### WHAT IS NEEDED
Only one stretch of the data below is needed. Output the lines from the one with "Parts of the" up to and including the one with "- the end of", exactly as they stand.

### STUDY MATERIAL

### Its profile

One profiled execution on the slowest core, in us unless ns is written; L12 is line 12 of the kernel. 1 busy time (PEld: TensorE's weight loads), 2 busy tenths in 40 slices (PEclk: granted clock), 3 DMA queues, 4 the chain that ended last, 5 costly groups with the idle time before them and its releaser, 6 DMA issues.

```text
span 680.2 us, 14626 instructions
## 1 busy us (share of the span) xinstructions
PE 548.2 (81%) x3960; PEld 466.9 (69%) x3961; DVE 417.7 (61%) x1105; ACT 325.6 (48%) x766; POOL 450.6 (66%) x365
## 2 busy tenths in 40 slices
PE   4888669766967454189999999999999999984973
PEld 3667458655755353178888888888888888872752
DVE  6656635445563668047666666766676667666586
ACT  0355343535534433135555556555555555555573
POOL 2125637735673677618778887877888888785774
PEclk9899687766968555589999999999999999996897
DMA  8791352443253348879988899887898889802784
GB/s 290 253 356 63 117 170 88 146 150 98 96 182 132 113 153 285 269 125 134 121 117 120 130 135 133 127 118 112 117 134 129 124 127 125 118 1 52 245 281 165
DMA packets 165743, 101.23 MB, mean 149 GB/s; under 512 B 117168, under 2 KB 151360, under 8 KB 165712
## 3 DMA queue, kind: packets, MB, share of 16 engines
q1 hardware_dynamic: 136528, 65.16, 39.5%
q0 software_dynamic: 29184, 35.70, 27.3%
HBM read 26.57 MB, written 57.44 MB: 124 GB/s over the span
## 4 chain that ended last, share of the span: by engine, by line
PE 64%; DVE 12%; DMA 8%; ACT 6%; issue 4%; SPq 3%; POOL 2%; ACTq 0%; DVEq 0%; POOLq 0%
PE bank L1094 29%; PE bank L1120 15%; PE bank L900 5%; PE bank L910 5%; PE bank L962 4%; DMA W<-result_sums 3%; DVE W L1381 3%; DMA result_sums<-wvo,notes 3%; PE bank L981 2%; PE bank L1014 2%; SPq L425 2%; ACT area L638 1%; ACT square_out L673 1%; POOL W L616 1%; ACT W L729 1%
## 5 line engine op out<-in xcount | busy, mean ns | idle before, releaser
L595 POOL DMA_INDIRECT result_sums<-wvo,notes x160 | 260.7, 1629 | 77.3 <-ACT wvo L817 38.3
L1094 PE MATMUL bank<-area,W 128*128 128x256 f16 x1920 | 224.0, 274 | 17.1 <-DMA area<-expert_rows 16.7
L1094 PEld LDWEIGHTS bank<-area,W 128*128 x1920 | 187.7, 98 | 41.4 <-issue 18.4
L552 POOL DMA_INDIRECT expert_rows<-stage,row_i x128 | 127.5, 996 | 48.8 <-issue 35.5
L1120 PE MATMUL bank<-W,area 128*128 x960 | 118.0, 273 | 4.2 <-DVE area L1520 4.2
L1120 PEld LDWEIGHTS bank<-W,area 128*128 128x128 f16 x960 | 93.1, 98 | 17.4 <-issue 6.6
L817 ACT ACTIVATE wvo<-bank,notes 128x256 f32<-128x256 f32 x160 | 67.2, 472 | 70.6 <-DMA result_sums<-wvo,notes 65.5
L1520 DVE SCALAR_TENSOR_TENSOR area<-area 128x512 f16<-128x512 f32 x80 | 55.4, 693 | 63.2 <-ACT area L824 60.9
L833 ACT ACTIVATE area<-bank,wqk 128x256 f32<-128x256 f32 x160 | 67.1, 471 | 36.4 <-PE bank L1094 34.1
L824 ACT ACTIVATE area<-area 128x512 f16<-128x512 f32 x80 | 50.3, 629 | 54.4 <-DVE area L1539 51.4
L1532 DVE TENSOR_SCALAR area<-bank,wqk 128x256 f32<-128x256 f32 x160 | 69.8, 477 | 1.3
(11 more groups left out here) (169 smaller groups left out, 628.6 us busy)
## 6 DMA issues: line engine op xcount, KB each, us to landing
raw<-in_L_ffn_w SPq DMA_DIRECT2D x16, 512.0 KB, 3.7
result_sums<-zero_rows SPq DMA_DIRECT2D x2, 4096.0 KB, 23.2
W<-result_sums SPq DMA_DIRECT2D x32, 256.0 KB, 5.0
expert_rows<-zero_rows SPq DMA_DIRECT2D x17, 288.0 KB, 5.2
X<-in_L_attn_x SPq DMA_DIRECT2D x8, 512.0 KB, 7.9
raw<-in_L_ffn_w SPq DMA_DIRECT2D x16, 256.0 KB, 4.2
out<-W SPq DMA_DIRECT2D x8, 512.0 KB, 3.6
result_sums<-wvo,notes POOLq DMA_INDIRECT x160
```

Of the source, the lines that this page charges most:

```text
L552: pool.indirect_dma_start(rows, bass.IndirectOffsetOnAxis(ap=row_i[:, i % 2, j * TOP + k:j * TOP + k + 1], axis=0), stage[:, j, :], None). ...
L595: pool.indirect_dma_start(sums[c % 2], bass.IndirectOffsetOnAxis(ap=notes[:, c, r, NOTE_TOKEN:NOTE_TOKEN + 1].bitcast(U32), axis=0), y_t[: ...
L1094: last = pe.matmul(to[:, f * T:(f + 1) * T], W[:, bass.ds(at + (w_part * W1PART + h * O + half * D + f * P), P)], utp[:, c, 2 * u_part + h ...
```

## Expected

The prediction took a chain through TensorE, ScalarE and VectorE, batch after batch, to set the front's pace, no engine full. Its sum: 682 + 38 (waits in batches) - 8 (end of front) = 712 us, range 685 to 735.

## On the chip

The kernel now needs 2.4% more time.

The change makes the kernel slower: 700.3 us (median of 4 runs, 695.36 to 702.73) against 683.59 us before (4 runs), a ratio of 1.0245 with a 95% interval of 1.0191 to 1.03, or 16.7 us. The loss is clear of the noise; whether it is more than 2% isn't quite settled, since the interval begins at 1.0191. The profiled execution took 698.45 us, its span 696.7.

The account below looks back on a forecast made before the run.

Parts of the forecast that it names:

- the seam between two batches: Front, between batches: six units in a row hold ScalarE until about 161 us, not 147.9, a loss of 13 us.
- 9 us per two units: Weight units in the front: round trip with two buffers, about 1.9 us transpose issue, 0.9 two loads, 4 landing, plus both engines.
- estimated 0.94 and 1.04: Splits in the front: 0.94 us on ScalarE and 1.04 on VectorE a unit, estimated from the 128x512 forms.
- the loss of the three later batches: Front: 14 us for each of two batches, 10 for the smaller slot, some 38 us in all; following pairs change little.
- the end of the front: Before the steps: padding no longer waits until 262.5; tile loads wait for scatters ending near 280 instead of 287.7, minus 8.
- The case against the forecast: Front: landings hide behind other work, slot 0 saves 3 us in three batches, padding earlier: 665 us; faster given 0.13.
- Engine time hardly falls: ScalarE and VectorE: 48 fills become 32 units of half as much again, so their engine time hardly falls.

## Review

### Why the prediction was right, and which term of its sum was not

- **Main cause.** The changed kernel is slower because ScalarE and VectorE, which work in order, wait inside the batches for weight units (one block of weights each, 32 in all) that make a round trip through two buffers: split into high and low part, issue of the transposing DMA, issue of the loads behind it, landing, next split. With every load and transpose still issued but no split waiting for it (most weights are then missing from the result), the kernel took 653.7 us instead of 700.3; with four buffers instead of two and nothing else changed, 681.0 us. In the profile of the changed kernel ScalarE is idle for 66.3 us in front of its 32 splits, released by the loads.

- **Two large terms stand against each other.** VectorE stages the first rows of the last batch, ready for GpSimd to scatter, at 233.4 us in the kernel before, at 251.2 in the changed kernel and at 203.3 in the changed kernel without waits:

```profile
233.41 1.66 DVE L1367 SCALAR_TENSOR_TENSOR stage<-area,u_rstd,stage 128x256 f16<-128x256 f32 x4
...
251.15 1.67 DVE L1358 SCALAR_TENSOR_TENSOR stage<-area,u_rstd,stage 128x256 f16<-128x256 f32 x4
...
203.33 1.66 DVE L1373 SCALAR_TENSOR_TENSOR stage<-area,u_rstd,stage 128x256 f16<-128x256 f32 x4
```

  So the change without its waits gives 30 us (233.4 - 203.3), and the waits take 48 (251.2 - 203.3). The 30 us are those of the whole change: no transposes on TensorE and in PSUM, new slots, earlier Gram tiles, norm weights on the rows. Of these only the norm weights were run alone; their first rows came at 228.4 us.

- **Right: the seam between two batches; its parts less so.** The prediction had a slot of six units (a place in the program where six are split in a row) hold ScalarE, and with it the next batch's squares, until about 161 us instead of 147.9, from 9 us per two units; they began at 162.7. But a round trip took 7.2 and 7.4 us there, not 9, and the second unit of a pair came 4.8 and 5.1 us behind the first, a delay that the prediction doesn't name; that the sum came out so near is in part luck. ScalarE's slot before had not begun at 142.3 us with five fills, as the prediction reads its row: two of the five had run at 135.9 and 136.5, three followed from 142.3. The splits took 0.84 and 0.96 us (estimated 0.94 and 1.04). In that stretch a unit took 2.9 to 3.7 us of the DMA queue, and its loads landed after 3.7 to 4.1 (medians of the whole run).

### WORKED SOLUTION
Parts of the forecast that it names:

- the seam between two batches: Front, between batches: six units in a row hold ScalarE until about 161 us, not 147.9, a loss of 13 us.
- 9 us per two units: Weight units in the front: round trip with two buffers, about 1.9 us transpose issue, 0.9 two loads, 4 landing, plus both engines.
- estimated 0.94 and 1.04: Splits in the front: 0.94 us on ScalarE and 1.04 on VectorE a unit, estimated from the 128x512 forms.
- the loss of the three later batches: Front: 14 us for each of two batches, 10 for the smaller slot, some 38 us in all; following pairs change little.
- the end of the front: Before the steps: padding no longer waits until 262.5; tile loads wait for scatters ending near 280 instead of 287.7, minus 8.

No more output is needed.